At the International Sea Power conference in London, First Sea Lord Admiral Sir Gwyn Jenkins said there had been a 30 percent rise in Russian incursions into UK waters over the past two years, highlighting intelligence-gathering ships such as the Yantar.
“It’s what’s going on under the waves that most concerns me,” he said, adding that the UK’s long-held advantage in the Atlantic is now “at risk”. He urged: “We have to step up, or we will lose that advantage… we see you and we know what you are doing.”
Defence Secretary John Healey said the UK and its allies are “ready to track and deter” Russian submarines as he confirmed multi-million-pound investment in Atlantic Bastion, a hybrid force combining warships, aircraft, autonomous vehicles and AI to protect seabed cables and pipelines.
The Government has committed to raising national security spending to 5 percent of GDP by 2035, calling it a “generational increase” designed to reverse decades of decline.

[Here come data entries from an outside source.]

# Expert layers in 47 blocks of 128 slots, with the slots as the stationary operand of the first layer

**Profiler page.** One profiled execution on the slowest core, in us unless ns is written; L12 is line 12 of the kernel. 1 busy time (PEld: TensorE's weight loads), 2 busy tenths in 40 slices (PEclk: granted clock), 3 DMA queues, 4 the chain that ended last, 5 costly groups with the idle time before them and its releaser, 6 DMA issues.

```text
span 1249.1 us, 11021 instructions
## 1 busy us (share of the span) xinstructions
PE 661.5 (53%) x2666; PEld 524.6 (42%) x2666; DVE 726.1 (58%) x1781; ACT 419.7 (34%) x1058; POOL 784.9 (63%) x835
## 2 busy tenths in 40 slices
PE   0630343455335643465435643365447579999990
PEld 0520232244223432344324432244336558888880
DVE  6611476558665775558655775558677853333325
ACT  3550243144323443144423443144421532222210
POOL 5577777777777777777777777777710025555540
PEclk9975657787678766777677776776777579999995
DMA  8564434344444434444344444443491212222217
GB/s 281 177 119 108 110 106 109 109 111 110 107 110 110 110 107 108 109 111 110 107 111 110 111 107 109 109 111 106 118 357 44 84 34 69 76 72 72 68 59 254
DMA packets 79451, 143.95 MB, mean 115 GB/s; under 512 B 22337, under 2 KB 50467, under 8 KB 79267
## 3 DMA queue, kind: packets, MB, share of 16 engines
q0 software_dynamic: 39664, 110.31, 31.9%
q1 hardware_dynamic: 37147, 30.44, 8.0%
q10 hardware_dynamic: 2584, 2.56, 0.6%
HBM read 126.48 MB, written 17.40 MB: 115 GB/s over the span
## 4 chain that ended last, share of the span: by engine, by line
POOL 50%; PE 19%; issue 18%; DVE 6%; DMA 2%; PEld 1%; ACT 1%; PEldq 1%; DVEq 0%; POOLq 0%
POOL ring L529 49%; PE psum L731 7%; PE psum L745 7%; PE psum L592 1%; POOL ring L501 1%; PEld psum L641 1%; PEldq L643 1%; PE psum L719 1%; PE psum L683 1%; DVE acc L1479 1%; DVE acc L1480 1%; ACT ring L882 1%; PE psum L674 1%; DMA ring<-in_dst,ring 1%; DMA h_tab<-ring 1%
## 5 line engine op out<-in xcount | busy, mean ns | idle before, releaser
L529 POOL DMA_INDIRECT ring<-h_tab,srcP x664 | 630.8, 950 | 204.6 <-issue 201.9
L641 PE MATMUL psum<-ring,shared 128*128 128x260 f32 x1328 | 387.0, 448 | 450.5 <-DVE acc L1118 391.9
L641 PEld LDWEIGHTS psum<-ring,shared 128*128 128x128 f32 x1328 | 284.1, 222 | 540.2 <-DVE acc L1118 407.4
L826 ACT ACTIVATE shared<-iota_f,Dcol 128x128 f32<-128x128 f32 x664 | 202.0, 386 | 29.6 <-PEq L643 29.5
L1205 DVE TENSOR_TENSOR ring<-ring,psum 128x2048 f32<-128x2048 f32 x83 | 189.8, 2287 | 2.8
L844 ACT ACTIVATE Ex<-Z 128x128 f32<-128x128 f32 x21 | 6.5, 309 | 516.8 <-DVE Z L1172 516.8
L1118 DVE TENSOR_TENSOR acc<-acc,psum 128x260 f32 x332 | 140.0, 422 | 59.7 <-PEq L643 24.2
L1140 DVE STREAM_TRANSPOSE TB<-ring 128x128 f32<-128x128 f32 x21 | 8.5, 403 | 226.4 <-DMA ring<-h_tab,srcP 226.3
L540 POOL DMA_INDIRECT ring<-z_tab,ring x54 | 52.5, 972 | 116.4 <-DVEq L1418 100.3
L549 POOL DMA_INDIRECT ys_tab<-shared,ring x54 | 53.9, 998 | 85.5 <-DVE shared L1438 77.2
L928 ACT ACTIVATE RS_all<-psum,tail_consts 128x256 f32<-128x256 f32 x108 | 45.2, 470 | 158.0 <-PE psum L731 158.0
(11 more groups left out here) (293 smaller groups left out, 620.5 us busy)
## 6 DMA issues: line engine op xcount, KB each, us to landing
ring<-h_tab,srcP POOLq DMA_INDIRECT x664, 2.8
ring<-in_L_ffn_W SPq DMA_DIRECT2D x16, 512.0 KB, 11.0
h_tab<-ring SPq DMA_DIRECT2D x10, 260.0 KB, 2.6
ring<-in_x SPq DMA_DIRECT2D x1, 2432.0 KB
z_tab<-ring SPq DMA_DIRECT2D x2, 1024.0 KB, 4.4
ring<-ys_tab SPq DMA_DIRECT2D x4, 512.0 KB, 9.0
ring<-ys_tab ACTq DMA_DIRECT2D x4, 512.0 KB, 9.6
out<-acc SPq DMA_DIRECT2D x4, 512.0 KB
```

But concerns over Britain’s own submarine capability are mounting. Former Navy chief Lord West of Spithead told Parliament that the UK’s attack submarine fleet is in “a parlous state”, saying that at points in the past year Britain has had no attack submarines operational at all.
“Successive delays in ordering, a lack of dry dock investment, the failure to recruit and train the requisite nuclear personnel… have all taken their toll,” he said. “It is pretty horrifying for a maritime nation of our stature.”
Lord West also warned that boats supporting the continuous at-sea nuclear deterrent are now undertaking 200-day patrols “with no fallback should something go wrong”.
Defence minister Lord Coaker acknowledged the challenges but said recruitment and retention among submariners had improved and that investment was underway to increase readiness.
Against this backdrop, Nusbacher said the UK must dramatically scale up its investment in sailors, drones, warships and the supporting cyber and AI infrastructure necessary to maintain undersea awareness.
“When Putin threatens European states that support Ukraine, those threats have to ring hollow,” she wrote. “This fleet needs to be protected and defended.”